Internet, o novo ópio

 


Editorial do Novo Notícias - 

A vida parou no clique. E isso aconteceu não apenas no milésimo de segundo marcado em uma imagem digital criada, pensada e distribuída com o intuito de agradar. A vida parou desde que os olhos foram obrigados a utilizar as barreiras dos displays, do viewfinder dos dispositivos eletrônicos que determinam as cores que o momento – que deveria ser vivido em toda naturalidade – ganha tons que agradem e melhor entreguem o momento, não para nossa própria memória, mas para os outros.

As redes sociais se tornaram o novo ópio. Elas causam euforia, dependência seguida de decadência física e intelectual. E todos nós estamos envolvidos nessa náusea coletiva da contagem de curtidas e dos bons comentários. É uma dependência insaciável pela aceitação.

Colocamos filtros nas nossas vidas. Não conseguimos mais encontrar as marcas nos rostos, aquelas produzidas não só pelo cansaço ou pela idade, mas as marcas que surgem a partir do sorriso. Não sabemos mais qual a cor real da pele, dos lábios, o tamanho dos olhos.

Quem dera todo o mal causado pelas redes sociais fosse só essa desfiguração da realidade. Como o ser humano sempre se supera, passamos a conviver com o modelo mais nefasto de relação entre as pessoas; o ódio gratuito.

A proliferação dos haters, os que odeiam gratuitamente, não é um desvio da internet. Ela é a clareza da alma de muita gente, a mistura de um sentimento de degradação e de inveja. A internet apenas oportunizou que esses sentimentos desviados do bom senso tivessem a oportunidade de ecoar pelo mundo.
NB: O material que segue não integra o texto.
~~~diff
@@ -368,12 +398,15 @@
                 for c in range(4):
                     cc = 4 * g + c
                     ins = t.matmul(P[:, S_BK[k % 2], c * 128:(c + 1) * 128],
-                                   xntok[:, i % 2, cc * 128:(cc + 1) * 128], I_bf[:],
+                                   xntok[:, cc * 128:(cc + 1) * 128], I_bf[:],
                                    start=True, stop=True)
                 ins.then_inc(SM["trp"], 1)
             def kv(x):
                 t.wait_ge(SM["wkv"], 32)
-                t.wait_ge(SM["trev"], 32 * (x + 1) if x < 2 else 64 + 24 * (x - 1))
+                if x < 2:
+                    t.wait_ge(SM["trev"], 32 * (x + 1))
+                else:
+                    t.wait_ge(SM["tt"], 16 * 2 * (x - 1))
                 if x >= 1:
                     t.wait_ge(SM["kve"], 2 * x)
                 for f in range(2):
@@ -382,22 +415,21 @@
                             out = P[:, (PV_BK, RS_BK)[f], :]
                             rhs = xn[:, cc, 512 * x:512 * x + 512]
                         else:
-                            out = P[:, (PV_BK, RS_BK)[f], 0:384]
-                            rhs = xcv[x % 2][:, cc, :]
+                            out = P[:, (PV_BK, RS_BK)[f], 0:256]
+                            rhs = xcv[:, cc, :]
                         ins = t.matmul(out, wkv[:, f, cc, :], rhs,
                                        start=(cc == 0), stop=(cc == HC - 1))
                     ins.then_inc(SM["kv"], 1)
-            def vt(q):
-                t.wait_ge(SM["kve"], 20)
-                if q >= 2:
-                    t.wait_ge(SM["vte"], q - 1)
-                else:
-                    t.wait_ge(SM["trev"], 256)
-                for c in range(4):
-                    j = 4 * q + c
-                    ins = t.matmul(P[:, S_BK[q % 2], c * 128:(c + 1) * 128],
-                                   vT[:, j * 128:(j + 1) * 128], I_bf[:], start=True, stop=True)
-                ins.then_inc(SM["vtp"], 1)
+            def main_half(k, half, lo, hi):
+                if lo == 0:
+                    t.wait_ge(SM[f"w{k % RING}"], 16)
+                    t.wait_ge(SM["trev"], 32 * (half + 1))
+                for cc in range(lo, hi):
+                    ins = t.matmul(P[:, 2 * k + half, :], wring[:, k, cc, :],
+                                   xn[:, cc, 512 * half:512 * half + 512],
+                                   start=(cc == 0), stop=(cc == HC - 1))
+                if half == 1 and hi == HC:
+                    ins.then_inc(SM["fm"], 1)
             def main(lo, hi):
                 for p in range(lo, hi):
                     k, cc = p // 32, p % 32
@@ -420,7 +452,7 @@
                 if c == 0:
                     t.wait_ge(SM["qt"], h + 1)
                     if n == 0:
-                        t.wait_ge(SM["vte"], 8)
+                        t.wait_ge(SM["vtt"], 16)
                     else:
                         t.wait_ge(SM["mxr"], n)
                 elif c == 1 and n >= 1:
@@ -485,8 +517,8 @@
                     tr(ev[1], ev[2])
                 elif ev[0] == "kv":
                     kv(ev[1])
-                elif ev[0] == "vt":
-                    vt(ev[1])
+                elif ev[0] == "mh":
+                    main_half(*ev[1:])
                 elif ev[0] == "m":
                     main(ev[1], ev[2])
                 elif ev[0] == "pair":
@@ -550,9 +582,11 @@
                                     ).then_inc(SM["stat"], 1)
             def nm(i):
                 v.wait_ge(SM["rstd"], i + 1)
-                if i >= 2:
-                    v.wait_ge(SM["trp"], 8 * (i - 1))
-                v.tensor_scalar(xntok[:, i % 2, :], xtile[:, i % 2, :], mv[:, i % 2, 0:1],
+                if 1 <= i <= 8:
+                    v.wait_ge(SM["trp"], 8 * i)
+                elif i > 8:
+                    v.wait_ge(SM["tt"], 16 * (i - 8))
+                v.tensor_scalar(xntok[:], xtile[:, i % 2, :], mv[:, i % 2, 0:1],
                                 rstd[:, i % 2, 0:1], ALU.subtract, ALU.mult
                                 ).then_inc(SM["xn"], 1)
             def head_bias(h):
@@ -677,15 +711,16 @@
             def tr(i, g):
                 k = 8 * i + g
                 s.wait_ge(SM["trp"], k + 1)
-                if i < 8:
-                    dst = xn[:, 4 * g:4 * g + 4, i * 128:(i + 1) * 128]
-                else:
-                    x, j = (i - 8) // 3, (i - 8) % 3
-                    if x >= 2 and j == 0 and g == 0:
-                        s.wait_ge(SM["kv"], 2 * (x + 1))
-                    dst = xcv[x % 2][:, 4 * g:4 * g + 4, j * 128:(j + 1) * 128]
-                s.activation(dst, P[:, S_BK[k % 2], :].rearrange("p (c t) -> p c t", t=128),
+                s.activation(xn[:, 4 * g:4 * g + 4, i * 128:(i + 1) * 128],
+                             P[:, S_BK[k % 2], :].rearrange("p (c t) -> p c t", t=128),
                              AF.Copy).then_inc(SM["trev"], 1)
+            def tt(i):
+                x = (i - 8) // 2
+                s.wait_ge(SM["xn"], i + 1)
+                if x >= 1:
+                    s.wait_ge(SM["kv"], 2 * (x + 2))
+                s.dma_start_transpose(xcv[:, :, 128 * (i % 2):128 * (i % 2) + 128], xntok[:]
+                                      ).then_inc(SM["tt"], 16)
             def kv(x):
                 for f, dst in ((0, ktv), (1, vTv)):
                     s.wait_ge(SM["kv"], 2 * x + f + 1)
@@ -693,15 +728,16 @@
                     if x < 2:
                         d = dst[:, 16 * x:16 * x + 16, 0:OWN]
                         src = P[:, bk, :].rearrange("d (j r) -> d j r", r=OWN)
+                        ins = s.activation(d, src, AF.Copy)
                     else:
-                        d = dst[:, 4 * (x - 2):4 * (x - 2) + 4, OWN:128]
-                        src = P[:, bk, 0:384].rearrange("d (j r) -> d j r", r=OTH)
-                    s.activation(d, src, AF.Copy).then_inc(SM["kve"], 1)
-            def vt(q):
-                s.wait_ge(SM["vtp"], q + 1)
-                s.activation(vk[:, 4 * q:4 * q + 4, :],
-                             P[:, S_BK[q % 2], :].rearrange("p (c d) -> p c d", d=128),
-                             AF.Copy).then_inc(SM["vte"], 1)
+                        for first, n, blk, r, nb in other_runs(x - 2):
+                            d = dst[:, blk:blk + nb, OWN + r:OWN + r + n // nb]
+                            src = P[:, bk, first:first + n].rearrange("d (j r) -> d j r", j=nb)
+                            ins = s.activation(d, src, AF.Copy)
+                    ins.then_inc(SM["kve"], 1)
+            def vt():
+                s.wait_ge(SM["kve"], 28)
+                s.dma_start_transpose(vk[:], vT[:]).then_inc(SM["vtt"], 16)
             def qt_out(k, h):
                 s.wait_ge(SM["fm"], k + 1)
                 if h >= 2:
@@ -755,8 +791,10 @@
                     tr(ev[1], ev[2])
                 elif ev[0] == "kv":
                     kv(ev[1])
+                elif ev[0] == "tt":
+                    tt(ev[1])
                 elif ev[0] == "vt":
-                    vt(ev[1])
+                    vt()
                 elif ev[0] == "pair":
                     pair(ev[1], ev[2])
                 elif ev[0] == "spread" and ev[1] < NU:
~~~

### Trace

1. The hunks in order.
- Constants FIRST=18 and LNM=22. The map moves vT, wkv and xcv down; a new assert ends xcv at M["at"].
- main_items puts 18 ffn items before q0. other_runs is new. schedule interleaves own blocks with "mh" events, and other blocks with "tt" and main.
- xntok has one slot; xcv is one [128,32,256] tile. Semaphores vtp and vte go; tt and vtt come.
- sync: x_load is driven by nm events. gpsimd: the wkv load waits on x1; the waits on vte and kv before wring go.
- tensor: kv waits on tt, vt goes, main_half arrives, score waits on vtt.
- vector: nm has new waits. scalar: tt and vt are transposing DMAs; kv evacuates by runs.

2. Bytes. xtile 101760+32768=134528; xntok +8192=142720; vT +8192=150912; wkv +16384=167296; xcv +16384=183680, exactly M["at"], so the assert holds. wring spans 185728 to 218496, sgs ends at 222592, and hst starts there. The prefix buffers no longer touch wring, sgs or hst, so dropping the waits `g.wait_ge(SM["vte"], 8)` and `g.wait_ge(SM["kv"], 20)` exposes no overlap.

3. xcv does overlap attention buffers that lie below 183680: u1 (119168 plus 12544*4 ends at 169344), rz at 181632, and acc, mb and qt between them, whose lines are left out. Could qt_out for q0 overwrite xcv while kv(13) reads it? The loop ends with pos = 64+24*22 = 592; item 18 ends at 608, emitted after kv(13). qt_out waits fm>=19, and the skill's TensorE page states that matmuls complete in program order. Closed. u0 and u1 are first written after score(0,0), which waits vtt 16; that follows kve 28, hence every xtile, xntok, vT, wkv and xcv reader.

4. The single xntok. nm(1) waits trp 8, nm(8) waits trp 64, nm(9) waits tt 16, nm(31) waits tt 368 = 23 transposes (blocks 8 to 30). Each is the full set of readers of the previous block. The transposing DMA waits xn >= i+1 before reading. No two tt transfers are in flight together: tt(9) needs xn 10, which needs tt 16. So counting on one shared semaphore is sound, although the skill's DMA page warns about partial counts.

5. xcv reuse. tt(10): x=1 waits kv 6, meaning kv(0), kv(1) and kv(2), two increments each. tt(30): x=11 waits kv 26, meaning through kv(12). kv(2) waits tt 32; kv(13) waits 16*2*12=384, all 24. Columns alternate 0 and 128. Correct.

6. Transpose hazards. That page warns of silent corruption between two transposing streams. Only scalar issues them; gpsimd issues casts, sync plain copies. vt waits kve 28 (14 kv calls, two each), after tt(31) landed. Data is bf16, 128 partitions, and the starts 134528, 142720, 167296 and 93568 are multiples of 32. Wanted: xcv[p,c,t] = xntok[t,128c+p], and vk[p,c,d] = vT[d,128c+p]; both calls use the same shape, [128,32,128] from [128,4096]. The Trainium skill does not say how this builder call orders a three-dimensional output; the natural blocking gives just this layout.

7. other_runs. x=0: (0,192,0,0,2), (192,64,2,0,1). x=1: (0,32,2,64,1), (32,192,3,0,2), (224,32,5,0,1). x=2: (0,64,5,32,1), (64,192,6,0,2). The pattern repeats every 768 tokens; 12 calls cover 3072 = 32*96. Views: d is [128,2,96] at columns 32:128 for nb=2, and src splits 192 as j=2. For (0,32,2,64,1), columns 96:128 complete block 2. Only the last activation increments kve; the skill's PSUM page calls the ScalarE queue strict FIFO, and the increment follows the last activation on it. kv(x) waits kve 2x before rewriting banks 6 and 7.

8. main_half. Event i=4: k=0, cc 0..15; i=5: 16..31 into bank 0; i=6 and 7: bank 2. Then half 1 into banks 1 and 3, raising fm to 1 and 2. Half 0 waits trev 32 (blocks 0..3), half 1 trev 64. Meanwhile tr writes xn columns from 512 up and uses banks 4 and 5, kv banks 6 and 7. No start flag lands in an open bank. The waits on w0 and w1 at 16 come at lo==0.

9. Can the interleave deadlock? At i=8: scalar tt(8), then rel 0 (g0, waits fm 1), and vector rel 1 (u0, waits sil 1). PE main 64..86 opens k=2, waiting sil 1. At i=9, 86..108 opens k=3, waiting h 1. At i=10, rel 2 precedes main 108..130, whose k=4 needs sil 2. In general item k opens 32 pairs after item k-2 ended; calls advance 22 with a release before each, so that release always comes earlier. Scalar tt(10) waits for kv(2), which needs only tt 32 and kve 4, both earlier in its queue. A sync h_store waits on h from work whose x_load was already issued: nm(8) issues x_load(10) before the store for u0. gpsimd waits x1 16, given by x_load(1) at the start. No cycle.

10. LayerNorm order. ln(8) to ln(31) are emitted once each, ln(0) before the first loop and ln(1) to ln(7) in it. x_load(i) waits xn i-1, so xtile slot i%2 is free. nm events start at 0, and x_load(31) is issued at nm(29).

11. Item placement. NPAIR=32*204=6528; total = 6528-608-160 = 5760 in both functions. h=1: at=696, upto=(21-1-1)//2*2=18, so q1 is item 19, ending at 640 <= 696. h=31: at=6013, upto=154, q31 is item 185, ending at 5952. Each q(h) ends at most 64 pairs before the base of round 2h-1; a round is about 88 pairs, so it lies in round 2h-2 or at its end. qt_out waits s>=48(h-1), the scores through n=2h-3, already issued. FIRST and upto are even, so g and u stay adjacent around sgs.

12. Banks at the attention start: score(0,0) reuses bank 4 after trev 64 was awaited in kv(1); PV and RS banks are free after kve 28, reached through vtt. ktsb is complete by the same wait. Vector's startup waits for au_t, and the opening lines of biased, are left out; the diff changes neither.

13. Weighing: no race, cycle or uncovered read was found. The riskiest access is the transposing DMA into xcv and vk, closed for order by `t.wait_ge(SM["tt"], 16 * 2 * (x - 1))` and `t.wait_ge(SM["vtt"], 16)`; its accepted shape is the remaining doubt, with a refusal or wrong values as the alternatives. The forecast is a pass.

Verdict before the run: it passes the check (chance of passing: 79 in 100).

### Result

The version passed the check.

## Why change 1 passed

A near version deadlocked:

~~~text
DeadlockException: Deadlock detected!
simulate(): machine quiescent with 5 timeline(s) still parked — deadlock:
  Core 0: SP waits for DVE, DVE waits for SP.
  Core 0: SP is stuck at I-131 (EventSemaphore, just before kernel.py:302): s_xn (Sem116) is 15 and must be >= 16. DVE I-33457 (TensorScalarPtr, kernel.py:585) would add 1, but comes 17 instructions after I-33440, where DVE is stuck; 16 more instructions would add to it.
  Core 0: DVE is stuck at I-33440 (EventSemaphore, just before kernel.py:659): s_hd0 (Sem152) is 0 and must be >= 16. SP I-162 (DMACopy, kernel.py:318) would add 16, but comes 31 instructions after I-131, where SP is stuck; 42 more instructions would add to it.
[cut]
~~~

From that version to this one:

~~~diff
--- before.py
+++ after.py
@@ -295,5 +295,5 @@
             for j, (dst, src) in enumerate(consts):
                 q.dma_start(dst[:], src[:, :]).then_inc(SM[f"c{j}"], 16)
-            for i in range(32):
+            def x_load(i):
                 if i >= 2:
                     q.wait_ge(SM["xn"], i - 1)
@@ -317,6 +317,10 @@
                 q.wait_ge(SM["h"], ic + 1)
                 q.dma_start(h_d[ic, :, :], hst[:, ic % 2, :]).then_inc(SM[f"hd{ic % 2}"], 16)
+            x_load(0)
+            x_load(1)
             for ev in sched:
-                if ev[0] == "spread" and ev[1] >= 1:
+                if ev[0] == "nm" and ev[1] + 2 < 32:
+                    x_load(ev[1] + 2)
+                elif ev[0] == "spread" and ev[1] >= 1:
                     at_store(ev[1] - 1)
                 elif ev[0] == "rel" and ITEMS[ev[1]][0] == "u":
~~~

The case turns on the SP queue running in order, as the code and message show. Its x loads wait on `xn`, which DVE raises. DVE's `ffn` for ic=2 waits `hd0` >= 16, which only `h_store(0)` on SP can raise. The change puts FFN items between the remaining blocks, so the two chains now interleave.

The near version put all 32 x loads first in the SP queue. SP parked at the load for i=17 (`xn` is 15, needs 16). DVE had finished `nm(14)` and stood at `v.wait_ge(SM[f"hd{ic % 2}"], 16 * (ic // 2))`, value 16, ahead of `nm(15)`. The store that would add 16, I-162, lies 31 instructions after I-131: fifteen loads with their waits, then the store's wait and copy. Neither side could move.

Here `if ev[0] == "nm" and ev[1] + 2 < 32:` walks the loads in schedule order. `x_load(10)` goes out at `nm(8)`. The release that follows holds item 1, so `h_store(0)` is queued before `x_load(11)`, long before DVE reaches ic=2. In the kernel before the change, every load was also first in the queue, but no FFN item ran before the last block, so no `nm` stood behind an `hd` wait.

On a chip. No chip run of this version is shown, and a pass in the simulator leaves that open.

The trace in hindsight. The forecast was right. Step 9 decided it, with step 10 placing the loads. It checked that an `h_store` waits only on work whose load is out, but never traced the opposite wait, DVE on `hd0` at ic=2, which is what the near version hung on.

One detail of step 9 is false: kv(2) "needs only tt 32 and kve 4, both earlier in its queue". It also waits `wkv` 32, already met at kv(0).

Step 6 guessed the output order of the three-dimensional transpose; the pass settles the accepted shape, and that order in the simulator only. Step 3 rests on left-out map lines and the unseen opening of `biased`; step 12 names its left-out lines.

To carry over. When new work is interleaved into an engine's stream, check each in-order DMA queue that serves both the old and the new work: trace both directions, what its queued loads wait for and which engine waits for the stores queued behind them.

Não basta não gostar do que se observa. Não basta ignorar o que desagrada. Tornou-se essencial a opinião agressiva, nociva e destrutiva. Somos obrigados a conviver com a “performance do gosto” ou a sofrer as consequências do ataque gratuito com ódio, difamação e irracionalidade.

Até o ativismo, tão importante para que as barreiras quase intransponíveis da aceitação possam cair, acaba sendo usado para destilação insana de ataques de ódio. O mundo da internet se tornou um corredor escuro com pessoas atirando a esmo. E as vítimas só aumentam.

No livro Número Zero, o escritor Umberto Eco traduz uma realidade onde a comunicação é usada para construir um processo difamatório, mentiroso e sem ética, a partir do qual se destrói ou se constrói reputações de acordo com os interesses de quem comanda o “Amanhã”, um veículo de comunicação comandado por um magnata sem escrúpulos.

O romance de Eco apresenta uma realidade que hoje não está entregue a um magnata, mas está nas mãos de cada pessoa que navega pela rede. Essa possibilidade criou um exército completamente idiotizado de pessoas doentes, incansáveis em atacar a honra dos outros.

Só há uma solução para que haja o mínimo de equilíbrio em meio a essa pandemia de ódio: a criminalização. A internet precisa parar de ser terra de ninguém. Nenhuma mudança nas leis punitivas surtiu qualquer efeito até o momento. É preciso ser mais rígido e combativo para que possamos ter de volta uma sociedade menos doente. O único remédio que o irracional conhece é o da punição.

Mas, até que possamos evoluir para ações mais concretas no sentido de impedir o linchamento moral – e isso será sempre muito lento – precisamos nos cuidar. É preciso que cada um faça sua parte, seja na formação dos filhos para que a geração que parece perdida se reencontre, seja na nossa própria postura diante da exposição das nossas vidas.

A lição de respeito, de “se não gostar não curta”, não pode ficar diretamente ligada à tragédia, onde só aprendemos quando dói. A sociedade não pode esperar a martirização de quem se sacrifica em um ato absolutamente desesperador para que comece a repensar suas atitudes. É preciso fazer mais. Combater o ódio e pregar o respeito se tornou essencial.